While it is wise to keep an eye out for signs your ex is testing you, most people would still be served better by ignoring them for the most part.

What’s more, your ex probably won’t even test you often early in your interactions. Your ex testing you is actually a pretty rare sight. And believe it or not, their tests only become more common once you’re officially back together or are at least dating for a few weeks or months.

This is because tests only happen when your ex is already so attracted to you that it makes them uncomfortable. They then ease this discomfort by testing you. It’s their subconscious telling them, “I’m so into you, it’s scary. I don’t know how trustworthy you are. Here, I’ll say or do something obnoxious to see if you’re for real or not.” It’s a subconscious screening strategy that they’re using.

Nevertheless, there’s one caveat to all of this: you harboring or doing something highly unique or formidable.

For instance, if you just started wearing a fuzzy top hat, wearing a Pikachu-themed costume 24/7, or simultaneously hitting on five people while having the reputation of a clueless virgin, you’re naturally going to spark your ex’s interest. After all, those behaviors imply earth-shattering confidence and gusto.

Therefore, your ex will be testing the living shit out of you before they start believing that this is really you — that the image you’re projecting into the world is congruent with the image of yourself that you’ve constructed in your mind.

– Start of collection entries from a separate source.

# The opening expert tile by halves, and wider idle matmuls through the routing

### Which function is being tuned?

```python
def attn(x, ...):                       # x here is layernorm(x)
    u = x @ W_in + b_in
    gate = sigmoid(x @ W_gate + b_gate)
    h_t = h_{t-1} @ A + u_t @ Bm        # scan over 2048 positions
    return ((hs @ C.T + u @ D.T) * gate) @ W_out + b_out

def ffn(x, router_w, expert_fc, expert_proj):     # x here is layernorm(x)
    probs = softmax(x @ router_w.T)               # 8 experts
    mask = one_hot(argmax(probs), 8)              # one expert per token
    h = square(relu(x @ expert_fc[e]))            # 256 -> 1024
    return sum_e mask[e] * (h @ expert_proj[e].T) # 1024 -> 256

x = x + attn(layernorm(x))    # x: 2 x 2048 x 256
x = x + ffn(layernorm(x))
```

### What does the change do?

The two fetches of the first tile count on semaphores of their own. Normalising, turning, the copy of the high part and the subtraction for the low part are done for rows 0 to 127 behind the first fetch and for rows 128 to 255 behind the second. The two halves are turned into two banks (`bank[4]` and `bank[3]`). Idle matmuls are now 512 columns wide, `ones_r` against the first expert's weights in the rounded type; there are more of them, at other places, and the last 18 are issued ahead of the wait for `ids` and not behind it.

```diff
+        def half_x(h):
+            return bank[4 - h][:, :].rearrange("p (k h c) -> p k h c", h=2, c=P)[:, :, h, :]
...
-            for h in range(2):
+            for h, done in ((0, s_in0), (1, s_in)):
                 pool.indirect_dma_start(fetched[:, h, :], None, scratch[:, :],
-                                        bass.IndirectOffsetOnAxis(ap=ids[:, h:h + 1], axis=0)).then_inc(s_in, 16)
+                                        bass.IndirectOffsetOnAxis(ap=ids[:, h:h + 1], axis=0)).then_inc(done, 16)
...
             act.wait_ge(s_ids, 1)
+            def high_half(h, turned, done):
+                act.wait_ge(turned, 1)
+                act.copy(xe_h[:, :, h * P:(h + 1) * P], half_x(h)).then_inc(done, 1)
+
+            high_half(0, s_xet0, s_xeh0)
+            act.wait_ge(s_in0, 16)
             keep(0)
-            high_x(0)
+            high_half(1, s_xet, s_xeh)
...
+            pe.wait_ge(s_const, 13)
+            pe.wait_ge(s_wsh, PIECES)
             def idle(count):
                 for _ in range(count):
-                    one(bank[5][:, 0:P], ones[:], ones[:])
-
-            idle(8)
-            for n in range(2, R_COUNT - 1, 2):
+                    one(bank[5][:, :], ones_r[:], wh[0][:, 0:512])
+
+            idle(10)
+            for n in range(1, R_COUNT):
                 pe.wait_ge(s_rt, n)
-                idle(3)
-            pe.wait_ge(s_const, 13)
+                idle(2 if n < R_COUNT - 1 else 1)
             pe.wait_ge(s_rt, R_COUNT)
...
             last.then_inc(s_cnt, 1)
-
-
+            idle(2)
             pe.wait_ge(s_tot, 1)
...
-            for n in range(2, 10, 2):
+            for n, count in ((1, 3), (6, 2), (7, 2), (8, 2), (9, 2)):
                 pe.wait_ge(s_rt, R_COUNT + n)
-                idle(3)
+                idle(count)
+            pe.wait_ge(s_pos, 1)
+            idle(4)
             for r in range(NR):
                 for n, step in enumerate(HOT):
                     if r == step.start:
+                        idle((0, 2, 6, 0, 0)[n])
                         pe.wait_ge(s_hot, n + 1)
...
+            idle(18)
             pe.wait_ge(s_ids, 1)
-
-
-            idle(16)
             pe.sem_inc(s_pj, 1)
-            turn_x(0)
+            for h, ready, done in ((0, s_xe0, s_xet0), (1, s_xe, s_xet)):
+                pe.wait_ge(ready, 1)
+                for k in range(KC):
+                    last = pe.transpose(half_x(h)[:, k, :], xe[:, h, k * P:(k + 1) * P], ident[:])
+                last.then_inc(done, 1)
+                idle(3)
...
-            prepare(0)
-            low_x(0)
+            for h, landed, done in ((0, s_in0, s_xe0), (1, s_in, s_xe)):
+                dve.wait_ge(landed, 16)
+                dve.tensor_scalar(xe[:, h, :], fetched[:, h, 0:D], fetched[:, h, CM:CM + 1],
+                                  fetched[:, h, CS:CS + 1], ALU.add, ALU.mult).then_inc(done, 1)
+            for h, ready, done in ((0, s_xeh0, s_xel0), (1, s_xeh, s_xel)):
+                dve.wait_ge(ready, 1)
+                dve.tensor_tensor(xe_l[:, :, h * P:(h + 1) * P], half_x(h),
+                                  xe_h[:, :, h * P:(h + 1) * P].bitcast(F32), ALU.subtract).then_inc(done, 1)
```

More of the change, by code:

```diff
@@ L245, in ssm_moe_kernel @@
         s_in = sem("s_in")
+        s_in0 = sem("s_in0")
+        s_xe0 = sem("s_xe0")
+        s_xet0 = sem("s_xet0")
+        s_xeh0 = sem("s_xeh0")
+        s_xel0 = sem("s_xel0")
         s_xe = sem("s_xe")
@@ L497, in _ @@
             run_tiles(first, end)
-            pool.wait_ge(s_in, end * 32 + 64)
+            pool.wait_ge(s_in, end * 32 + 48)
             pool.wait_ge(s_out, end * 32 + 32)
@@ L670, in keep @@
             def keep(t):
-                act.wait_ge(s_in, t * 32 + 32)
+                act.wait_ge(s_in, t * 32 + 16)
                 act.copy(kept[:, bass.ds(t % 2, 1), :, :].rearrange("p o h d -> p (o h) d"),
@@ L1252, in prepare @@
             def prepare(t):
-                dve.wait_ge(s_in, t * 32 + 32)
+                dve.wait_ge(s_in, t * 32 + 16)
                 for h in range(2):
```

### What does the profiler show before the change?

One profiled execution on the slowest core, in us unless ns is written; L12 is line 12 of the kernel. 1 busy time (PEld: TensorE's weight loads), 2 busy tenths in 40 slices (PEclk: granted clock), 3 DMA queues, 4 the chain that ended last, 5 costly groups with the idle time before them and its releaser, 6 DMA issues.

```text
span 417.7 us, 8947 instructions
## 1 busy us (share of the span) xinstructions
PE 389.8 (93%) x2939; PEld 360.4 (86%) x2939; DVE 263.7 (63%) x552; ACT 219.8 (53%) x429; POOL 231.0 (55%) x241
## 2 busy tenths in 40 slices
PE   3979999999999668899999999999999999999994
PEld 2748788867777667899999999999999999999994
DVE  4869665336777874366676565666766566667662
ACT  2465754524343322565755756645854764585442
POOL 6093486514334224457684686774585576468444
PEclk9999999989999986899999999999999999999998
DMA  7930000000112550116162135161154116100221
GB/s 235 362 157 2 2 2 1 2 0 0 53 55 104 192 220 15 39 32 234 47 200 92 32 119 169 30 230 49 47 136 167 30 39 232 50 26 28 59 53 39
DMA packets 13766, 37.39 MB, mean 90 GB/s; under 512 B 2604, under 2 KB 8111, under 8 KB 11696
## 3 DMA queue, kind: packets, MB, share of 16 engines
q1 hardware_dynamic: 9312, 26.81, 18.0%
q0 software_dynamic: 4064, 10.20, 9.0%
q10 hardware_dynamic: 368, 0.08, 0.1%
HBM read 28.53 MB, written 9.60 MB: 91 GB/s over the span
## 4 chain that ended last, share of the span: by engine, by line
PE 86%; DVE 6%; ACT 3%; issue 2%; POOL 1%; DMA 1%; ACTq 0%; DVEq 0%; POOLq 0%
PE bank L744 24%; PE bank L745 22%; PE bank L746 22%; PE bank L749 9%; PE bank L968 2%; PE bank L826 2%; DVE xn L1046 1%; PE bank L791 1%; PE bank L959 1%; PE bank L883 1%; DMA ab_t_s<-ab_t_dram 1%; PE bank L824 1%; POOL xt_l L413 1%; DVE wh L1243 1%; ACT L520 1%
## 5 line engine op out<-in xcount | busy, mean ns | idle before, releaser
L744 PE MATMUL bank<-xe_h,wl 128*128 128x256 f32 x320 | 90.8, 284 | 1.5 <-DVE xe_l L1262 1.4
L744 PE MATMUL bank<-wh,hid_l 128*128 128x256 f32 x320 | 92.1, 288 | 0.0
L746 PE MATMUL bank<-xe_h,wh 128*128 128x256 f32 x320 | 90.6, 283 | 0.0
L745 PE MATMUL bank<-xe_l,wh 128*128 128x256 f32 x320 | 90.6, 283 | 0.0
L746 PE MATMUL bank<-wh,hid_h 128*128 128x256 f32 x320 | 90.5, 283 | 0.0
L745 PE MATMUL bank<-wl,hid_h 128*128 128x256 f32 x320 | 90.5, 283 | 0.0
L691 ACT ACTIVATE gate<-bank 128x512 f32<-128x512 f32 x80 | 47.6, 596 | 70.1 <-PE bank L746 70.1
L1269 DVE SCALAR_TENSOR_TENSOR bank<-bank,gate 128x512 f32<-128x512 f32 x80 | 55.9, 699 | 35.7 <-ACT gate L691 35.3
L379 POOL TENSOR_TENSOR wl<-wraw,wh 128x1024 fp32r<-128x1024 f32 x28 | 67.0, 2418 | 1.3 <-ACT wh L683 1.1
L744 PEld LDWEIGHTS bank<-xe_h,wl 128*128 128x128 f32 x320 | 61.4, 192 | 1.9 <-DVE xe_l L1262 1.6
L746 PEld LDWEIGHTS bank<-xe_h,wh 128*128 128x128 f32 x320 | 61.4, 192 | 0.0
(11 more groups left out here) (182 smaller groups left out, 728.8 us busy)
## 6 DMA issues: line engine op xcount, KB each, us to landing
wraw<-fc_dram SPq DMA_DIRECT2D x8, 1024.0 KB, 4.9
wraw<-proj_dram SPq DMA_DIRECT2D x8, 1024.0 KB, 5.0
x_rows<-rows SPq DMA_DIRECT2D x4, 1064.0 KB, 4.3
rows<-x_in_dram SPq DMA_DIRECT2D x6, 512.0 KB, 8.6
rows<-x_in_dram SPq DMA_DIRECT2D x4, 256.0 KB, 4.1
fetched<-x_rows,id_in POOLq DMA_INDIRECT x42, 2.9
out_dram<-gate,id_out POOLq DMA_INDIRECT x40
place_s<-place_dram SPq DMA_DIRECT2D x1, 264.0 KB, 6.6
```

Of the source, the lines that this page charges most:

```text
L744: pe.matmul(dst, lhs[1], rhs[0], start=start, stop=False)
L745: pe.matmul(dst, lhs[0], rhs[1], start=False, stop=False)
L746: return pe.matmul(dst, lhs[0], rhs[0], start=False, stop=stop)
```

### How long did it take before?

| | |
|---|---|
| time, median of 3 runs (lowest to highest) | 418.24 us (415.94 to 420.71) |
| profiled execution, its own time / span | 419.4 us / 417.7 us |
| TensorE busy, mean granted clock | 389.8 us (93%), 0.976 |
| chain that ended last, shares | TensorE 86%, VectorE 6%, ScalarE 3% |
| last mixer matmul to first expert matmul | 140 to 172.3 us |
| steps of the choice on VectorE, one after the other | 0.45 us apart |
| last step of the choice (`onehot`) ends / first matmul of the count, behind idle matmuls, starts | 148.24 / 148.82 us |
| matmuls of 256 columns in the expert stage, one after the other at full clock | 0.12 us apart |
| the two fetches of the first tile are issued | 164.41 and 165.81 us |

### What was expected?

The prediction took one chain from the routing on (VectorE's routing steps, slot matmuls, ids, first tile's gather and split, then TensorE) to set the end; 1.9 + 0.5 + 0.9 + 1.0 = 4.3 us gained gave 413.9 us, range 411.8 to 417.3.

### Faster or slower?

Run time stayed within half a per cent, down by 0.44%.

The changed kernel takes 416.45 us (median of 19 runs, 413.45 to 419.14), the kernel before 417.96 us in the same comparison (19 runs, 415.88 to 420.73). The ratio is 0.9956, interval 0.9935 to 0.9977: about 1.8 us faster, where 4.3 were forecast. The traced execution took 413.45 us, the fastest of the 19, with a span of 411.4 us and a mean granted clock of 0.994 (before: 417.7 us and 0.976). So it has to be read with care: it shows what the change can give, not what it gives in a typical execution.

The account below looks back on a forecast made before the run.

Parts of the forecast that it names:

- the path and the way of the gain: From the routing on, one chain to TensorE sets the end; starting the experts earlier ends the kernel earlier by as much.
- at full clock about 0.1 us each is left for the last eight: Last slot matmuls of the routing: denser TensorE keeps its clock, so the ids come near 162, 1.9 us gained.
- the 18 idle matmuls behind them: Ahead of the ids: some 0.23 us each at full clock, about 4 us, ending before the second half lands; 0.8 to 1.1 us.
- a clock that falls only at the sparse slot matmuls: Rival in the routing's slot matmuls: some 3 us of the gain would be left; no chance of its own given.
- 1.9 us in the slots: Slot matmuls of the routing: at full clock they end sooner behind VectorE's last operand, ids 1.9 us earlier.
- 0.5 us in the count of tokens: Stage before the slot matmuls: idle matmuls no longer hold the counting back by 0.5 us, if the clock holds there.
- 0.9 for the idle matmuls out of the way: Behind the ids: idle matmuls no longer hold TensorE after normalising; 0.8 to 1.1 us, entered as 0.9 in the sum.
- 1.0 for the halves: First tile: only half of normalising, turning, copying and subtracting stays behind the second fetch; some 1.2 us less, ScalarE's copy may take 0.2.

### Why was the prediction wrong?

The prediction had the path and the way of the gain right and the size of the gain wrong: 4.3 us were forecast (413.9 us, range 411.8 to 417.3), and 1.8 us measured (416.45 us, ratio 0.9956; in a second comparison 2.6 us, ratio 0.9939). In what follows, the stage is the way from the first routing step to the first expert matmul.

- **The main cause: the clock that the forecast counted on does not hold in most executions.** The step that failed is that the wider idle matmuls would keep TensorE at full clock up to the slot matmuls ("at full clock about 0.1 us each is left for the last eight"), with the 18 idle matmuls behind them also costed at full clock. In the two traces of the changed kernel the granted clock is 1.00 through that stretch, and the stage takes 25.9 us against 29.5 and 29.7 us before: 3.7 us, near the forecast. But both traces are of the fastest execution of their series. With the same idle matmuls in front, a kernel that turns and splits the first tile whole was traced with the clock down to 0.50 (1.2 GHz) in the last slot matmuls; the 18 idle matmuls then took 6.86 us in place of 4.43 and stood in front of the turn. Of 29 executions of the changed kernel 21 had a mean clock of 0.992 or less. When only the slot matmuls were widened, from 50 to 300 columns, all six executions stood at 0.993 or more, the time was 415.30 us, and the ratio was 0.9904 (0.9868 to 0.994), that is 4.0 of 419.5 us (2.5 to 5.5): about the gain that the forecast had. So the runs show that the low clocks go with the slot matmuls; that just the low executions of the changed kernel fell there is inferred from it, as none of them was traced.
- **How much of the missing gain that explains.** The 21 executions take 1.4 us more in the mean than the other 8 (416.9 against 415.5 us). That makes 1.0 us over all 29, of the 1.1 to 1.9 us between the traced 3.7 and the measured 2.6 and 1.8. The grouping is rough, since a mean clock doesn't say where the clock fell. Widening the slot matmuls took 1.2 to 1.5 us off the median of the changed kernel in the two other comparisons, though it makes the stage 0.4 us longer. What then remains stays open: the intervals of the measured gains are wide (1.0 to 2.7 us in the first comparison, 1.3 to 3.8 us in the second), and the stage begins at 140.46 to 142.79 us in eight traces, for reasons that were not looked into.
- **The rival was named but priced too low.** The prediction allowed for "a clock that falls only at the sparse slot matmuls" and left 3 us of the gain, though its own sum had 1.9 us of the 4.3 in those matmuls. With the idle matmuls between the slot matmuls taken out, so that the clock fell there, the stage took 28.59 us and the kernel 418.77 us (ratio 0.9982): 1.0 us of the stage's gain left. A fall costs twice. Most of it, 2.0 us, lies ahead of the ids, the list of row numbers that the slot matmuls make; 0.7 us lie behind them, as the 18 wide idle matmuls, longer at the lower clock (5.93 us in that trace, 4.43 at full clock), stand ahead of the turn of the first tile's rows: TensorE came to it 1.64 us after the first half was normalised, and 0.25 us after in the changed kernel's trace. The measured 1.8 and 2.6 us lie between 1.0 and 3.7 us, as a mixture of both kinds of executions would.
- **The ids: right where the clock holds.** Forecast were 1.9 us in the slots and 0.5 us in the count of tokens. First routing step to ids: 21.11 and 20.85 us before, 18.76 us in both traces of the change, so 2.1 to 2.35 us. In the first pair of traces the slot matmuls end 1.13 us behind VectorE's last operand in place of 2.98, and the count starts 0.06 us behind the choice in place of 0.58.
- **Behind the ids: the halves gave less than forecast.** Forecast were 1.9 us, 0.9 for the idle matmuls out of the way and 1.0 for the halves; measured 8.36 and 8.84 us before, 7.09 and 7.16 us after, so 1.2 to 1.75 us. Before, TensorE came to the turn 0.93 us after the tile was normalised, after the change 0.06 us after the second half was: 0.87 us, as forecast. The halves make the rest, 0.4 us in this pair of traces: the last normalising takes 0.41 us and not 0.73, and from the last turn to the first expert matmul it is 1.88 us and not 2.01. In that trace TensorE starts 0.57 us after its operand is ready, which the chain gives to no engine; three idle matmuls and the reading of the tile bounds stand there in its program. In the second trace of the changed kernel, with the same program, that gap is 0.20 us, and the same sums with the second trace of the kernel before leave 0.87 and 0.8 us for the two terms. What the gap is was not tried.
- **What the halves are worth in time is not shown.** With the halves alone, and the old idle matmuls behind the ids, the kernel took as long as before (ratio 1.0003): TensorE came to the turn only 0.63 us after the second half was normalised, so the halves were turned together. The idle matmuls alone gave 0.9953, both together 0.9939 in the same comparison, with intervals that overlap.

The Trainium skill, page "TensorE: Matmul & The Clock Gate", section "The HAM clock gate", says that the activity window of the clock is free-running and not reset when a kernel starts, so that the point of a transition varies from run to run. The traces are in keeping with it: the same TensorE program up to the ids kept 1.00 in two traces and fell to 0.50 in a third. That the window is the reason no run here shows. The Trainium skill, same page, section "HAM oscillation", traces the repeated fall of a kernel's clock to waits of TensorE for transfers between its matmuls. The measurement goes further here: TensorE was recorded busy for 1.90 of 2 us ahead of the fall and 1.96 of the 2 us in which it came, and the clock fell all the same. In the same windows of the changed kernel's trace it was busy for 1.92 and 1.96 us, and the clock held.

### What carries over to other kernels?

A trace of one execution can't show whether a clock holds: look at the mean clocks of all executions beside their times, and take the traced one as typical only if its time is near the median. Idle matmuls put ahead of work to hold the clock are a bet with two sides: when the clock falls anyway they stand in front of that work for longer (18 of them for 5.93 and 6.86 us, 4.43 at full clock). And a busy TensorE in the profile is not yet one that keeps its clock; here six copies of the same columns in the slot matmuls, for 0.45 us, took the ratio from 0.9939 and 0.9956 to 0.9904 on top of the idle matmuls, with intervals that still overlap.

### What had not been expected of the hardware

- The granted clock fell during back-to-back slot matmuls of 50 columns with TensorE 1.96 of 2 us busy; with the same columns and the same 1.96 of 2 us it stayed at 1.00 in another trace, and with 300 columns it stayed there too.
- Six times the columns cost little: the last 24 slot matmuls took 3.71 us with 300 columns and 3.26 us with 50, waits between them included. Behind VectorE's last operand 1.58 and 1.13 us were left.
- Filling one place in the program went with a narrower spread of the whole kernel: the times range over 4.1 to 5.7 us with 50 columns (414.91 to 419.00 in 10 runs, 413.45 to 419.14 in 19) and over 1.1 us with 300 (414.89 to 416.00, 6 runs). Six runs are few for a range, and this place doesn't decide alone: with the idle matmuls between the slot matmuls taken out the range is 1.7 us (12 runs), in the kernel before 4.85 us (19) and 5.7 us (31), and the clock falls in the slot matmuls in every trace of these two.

How To Deal With Your Ex’s Tests

Let’s assume you’re one of the rare people whose ex actually tests them. How do you go about it, so you don’t diminish their attraction?

First, know that your ex’s testing has nothing to do with you but everything to do with them. If you react negatively or show irritation or defensiveness (remember: the quickest turn-off for your ex is to be butthurt or intimidated by them), they’ll lose attraction for you.

But if you’re unaffected (not to be confused with indifferent), and if you come back at them with playfulness and ease and empathy, if you accept their tests and rest with them, bringing them up to your level with confidence and care, you’re reaffirming to them that you are attractive and worthwhile.

It’s a win/win situation for your ex. If you fail, you expose yourself as a fraud, and they can rest easy and let you go. But if you pass with flying colors, they know that giving your relationship another shot might be worth it.

Again, It’s a win/win for your ex. That’s why they do it.